Pero, ¿en qué momento
estas comunidades se apartaron completamente de la naturaleza, se distanciaron
de ella y la modificaron con intención de pergeñarla en beneficio colectivo o
de una parte de la sociedad, cuando la sociedad se dividió primero en estamentos,
luego en clases sociales?¿En qué momento se creyó que se podía dominar la
naturaleza, destruirla incluso en beneficio del progreso? Además, esta idea de
progreso que se esperaba ilimitado, muy propio de la revolución industrial y
asumida por el capitalismo y el comunismo, llevó a pensar que todo estaba al
servicio del entramado social, de una sociedad más y más compleja, de una
producción perpetua con fuentes inagotables.
Es verdad que, al mismo
tiempo que se iniciaba la industrialización en algunos lugares de Europa, surgía
una necesidad de naturaleza. A finales del siglo XVIII, cuando aparecieron los
primeros talleres, crecieron las ciudades, se necesitó cavar más la tierra para
obtener carbón o hierro y se levantaron los primeros embriones de industrias
más desarrolladas en su tecnología, se diseñaron jardines públicos que imitaban
de un modo ordenado los bosques y el campo. Aparece también la necesidad de
retorno a la naturaleza. El propio Juan Gómez Bárcena se refiere a ello en su
libro, Mapas de soledades: «Otro mito que merece ser cuestionado es el
que sostiene que el abandono de la ciudad es un retorno a la Naturaleza, una
cesión a la llamada de lo salvaje. El malentendido viene de muy atrás. De los
tiempos en que Hobbes, Locke o Rousseau apelaban al llamado Estado de la
Naturaleza: una imagen de lo que presuntamente habría sido el ser humano antes
de la creación de la sociedad».
No hay un ser humano
previo a la sociedad. Lo que sí hay es una sociedad que se distancia de la
naturaleza y la destruye en beneficio de ese becerro de oro en que se ha
convertido el progreso ilimitado.
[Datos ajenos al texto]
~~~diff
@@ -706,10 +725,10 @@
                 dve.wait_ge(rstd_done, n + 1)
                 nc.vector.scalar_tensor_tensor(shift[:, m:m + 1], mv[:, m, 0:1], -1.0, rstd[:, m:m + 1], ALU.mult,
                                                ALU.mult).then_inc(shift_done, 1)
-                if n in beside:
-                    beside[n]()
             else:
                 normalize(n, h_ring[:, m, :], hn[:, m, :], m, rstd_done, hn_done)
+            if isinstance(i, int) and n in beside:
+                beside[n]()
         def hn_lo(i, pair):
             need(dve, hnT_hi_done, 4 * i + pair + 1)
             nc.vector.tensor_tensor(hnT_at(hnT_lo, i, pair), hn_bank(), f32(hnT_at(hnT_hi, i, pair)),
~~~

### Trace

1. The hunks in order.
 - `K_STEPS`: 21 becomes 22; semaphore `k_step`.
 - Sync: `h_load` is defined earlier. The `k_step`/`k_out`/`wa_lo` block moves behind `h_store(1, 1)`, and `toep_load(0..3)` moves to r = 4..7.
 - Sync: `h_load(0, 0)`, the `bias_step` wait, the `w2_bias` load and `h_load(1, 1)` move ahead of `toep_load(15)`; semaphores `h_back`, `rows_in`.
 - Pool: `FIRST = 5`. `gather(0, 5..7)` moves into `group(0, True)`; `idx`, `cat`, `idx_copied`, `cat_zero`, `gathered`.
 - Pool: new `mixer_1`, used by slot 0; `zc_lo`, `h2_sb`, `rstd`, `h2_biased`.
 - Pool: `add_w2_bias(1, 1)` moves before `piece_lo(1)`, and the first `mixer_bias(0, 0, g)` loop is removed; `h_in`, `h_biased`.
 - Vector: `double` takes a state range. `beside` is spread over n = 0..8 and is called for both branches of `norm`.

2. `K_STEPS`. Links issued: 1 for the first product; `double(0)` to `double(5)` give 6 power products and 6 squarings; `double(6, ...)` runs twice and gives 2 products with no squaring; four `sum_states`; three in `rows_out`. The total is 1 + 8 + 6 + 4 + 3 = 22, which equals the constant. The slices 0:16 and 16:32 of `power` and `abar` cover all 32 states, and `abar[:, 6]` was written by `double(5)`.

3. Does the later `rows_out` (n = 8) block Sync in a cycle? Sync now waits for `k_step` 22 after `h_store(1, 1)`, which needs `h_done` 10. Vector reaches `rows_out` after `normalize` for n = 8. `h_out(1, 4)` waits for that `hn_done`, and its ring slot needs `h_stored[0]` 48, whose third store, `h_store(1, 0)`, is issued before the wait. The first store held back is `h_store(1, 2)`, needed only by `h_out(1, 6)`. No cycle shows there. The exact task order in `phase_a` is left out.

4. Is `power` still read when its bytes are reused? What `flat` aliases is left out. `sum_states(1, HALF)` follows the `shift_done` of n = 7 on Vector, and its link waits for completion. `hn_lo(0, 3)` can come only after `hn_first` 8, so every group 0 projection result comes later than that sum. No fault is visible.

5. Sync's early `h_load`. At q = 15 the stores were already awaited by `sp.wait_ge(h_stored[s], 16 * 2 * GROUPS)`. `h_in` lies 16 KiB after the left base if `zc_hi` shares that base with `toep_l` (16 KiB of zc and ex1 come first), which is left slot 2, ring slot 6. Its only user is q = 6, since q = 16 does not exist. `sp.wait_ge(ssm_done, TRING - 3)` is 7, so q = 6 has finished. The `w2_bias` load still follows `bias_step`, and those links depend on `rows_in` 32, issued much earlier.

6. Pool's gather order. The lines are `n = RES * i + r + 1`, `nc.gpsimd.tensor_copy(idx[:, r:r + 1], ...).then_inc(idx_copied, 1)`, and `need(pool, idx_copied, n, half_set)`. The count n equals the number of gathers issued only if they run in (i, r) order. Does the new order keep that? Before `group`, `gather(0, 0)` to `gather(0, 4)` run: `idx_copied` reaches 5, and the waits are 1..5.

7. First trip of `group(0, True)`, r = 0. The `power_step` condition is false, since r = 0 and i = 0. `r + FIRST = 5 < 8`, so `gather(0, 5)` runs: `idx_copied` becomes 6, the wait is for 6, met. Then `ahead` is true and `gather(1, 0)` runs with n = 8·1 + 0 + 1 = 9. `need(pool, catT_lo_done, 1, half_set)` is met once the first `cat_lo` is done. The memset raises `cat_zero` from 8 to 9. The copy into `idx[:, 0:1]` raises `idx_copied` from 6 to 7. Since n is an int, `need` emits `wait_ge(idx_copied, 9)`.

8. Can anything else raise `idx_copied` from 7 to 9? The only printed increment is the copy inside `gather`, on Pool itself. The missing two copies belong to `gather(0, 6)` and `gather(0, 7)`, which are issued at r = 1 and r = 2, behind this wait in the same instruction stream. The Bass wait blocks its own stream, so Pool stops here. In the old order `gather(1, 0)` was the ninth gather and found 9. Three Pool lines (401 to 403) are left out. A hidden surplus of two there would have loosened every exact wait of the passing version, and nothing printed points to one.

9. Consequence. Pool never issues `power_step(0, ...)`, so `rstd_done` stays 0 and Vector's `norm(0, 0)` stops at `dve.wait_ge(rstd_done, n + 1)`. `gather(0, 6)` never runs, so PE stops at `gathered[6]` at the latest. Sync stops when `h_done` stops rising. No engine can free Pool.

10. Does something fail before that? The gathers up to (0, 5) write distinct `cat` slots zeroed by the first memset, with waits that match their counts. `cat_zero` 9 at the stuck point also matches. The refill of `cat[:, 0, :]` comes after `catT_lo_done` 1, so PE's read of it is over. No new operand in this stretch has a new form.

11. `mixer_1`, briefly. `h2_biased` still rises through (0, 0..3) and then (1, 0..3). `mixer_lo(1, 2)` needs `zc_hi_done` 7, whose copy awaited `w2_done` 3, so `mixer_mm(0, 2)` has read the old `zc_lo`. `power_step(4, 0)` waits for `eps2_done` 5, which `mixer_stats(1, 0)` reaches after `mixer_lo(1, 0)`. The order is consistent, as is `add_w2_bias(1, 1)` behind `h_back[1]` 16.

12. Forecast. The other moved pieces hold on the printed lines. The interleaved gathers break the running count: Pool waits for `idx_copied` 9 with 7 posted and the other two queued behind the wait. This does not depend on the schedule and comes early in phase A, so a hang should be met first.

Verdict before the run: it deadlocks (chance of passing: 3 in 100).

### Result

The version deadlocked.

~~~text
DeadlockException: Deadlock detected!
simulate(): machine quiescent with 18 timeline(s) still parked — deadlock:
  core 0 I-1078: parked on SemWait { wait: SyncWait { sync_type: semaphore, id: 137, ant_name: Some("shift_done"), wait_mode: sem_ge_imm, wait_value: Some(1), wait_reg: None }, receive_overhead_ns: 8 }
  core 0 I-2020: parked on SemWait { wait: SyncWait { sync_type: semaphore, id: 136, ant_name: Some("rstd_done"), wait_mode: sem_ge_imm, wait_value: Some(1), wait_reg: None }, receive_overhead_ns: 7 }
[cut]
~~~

Tampoco es un retorno a la naturaleza la
estancia en los pueblos, el turismo rural, las casa adosadas junto a campas,
rieras o playas, todos estos lugares se han convertido en extrarradio de la
ciudad. Santiago Lorenzo nos presenta una sátira muy incisiva de esa
urbanización de lo rural en Los
asquerosos.
Sólo en Vizcaya hay ahora
mismo tres proyectos que parten de esa idea de progreso ilimitado y que
contradicen los discursos del crecimiento sostenible y dejan bien a las claras
que alrededor del medioambiente no hay más que un discurso vacío, un ornamento
que se pone y se quita según las necesidades económicas, los tres gestionados
por la Diputación Foral: el traslado de MercaBilbao a las campas de Ortuella,
uno de los pocos espacios verdes en las comarcas de Margen Izquierda y
Meatzaldea; el subfluvial, un túnel bajo la ría para el tráfico rodado entre
los dos márgenes del Nervión y que la propia Diputación Foral ha reconocido
que incentivará la utilización de automóviles; y la construcción de un segundo
Museo Guggenheim en la reserva de la biosfera de Urdaibai. Sólo en una
provincia pequeña, recuérdese, en pleno debate sobre la crisis climática,
cuando de lo que tendríamos que hablar es sobre el paradigma del desarrollo, el
crecimiento y los modelos de relación con la naturaleza.
El desastre actual en
Valencia es un nuevo escalón en esta reflexión sobre modelos de crecimiento y
desarrollo de nuestras sociedades alejadas de la naturaleza, un recordatorio
cruel del momento en que estamos. Para colmo, la reacción de las
administraciones públicas ante el desastre, se conocía la intensidad de la gota
fría horas e incluso días antes de producirse, ha dejado mucho que desear, la
población ha quedado por completo desasistida. Incluso ha habido grandes
empresas que no tuvieron en cuenta lo que se avecinaba y que no permitieron a
sus trabajadores abandonar sus puestos, sus beneficios por encima, una vez más,
de la propia vida humana. Estamos ante un verdadero crimen social. Un crimen
que perdurará si no se cuestiona el (des)orden del modelo social existente.